I think it's pretty trivial for Amtrak to compete with an average hotel.

Your ludicrous and inaccurate claim of "two extra days" for Denver-Chicago shows that you haven't looked at the *timetable* lately. You seem quite incapable of comprehension on this issue. If Amtrak is running *on time* (see, there's that issue again), it's two half-days. Two half-days is what you have to burn on the airplane flight too, unless you take the red-eye. *If Amtrak is running on time*.

As for the location of O'Hare, I'm sure some people find it more convenient, just as people living in southeastern Queens find JFK convenient. This isn't the majority of the population in the metro area, though.

As for the airlines, I know the airline industry well enough to see the signs of the death spiral. IIRC, the "largest order of passenger cars in American railroad history!" happened during the railroad death spiral as well. Large single orders can be a sign of a lack of regular smaller orders and the compositing of backlogged equipment replacement requirements, and that's what's going on now. We're still in the early days of the spiral.
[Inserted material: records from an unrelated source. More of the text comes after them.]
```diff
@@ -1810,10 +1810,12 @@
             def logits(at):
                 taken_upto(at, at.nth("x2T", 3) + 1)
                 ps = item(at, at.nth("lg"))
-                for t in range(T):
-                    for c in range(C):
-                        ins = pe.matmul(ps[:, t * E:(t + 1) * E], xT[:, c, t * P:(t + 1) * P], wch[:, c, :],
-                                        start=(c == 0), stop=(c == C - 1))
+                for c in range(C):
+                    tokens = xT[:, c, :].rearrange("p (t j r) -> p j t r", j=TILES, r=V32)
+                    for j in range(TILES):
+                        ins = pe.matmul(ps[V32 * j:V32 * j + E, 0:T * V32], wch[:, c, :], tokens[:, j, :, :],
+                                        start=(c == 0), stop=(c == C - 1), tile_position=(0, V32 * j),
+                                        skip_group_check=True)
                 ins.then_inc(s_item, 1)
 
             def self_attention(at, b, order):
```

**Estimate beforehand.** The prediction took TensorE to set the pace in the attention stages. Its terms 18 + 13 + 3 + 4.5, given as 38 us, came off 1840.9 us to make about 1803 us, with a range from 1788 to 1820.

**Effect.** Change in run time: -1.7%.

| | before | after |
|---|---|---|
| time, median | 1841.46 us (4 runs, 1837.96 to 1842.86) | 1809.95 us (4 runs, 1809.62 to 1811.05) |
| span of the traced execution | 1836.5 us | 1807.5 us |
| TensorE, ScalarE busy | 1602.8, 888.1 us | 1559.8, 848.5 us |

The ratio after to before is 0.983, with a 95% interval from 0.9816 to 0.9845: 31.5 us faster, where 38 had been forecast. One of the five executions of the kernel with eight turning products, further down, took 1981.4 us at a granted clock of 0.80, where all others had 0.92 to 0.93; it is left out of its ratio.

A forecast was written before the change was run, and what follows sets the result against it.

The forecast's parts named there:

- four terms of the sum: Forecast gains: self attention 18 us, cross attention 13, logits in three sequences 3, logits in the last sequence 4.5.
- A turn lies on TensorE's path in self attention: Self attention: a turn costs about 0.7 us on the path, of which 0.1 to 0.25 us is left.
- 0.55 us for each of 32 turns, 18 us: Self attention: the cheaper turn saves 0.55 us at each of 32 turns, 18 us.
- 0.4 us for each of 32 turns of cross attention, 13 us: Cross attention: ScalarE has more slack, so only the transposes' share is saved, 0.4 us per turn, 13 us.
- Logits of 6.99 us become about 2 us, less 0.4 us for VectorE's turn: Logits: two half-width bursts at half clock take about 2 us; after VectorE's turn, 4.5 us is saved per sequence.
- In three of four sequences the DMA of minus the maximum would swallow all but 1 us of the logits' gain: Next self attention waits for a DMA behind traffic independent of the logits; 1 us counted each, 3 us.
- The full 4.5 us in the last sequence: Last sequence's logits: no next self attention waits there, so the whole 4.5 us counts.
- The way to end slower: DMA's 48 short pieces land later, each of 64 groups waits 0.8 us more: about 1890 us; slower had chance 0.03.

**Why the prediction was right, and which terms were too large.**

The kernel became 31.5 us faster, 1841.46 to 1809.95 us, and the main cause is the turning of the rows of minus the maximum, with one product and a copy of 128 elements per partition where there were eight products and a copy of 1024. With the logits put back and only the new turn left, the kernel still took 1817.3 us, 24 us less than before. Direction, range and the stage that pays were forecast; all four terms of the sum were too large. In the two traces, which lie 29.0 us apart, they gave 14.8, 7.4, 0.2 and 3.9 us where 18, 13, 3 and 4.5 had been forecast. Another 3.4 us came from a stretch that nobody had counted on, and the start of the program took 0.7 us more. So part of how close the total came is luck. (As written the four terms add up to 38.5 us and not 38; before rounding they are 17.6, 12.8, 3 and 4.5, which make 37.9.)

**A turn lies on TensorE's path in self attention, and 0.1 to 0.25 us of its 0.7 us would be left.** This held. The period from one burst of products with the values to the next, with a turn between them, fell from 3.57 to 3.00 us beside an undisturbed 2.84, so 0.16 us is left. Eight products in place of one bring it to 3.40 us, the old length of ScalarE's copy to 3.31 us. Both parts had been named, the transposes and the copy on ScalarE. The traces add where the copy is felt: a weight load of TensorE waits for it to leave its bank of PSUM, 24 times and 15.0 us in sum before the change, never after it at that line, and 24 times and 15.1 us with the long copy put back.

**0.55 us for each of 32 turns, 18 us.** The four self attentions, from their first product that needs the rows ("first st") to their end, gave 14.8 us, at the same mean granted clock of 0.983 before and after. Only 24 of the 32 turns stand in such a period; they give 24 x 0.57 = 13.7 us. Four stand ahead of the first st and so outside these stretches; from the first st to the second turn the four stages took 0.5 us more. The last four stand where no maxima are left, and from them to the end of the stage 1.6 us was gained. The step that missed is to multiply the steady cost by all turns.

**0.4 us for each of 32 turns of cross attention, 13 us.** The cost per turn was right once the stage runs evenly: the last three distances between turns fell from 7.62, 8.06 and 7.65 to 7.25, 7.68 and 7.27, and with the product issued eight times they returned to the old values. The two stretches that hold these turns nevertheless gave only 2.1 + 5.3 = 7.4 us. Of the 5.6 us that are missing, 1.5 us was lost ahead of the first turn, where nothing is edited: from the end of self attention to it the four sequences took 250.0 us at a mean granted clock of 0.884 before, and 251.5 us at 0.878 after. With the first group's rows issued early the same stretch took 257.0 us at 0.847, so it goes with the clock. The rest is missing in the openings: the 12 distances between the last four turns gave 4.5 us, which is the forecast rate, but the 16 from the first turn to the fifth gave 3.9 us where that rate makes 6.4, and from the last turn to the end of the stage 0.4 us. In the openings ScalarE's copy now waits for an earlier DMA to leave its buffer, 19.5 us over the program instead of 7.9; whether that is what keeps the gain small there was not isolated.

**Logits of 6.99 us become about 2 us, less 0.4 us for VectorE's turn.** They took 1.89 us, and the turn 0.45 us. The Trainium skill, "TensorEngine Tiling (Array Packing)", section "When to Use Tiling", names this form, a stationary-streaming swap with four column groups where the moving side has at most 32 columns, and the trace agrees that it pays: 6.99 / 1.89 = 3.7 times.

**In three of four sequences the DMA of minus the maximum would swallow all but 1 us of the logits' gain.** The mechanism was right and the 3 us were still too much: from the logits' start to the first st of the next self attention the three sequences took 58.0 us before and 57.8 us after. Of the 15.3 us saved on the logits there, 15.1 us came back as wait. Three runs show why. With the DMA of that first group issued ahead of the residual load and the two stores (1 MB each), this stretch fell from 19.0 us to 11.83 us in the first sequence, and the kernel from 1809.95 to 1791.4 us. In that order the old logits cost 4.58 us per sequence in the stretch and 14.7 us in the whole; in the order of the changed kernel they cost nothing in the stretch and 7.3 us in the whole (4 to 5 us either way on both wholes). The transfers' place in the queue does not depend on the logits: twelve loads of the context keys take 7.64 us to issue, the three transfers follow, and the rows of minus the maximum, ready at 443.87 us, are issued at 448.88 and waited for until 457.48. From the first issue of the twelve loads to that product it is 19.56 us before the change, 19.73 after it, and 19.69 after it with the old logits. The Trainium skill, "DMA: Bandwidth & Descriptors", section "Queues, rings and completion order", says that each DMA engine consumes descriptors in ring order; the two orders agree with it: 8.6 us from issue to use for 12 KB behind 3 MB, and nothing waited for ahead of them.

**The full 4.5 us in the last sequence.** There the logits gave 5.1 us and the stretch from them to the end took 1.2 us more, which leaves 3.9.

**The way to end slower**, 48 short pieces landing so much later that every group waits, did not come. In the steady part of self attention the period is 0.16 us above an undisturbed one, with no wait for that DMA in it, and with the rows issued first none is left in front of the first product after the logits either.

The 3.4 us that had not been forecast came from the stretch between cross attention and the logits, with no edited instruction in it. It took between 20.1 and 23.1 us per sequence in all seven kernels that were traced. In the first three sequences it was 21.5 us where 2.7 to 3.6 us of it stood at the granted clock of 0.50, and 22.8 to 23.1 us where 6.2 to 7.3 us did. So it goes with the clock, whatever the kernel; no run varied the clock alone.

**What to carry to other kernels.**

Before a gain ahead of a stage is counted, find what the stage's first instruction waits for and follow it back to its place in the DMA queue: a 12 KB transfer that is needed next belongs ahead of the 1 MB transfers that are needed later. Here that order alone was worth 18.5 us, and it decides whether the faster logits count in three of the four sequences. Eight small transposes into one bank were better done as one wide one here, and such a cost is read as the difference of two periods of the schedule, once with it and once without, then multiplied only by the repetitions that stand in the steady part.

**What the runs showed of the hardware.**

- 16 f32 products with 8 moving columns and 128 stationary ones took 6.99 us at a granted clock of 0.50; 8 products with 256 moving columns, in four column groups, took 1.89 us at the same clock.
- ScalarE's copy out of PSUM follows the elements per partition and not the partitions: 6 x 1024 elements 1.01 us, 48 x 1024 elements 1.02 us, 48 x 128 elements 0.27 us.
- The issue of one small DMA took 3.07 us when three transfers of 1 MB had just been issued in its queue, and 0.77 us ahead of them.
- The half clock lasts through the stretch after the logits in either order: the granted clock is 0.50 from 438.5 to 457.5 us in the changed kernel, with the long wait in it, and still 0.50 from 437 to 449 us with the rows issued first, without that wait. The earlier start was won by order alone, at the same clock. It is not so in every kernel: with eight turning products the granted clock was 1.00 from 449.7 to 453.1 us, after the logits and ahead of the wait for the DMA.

Obviously the nationalized, competition-limited flag carriers of other nations will not have the same problems.

If you will allow me some repetition, the important thing is running the trains on time. Jabbering about "diner" or "sleeper" -- this is just what you provide for trips of particular runtimes. Sleeper service over the right-length trip is as profitable as anything else *in countries where the trains run on time*. Jabbering about "long distance" or "corridor" or "500 miles" or whatever -- silly, arbitrary distinctions.

First, run the trains on time.

Second, make them roughly as fast as driving, for the end to end trip.

All else is, in the broad scheme of things, quite minor. As long as you can't manage to run the trains on time, you have to be very careful about the minor things in order to keep your market... but the core thing is to run the trains on time.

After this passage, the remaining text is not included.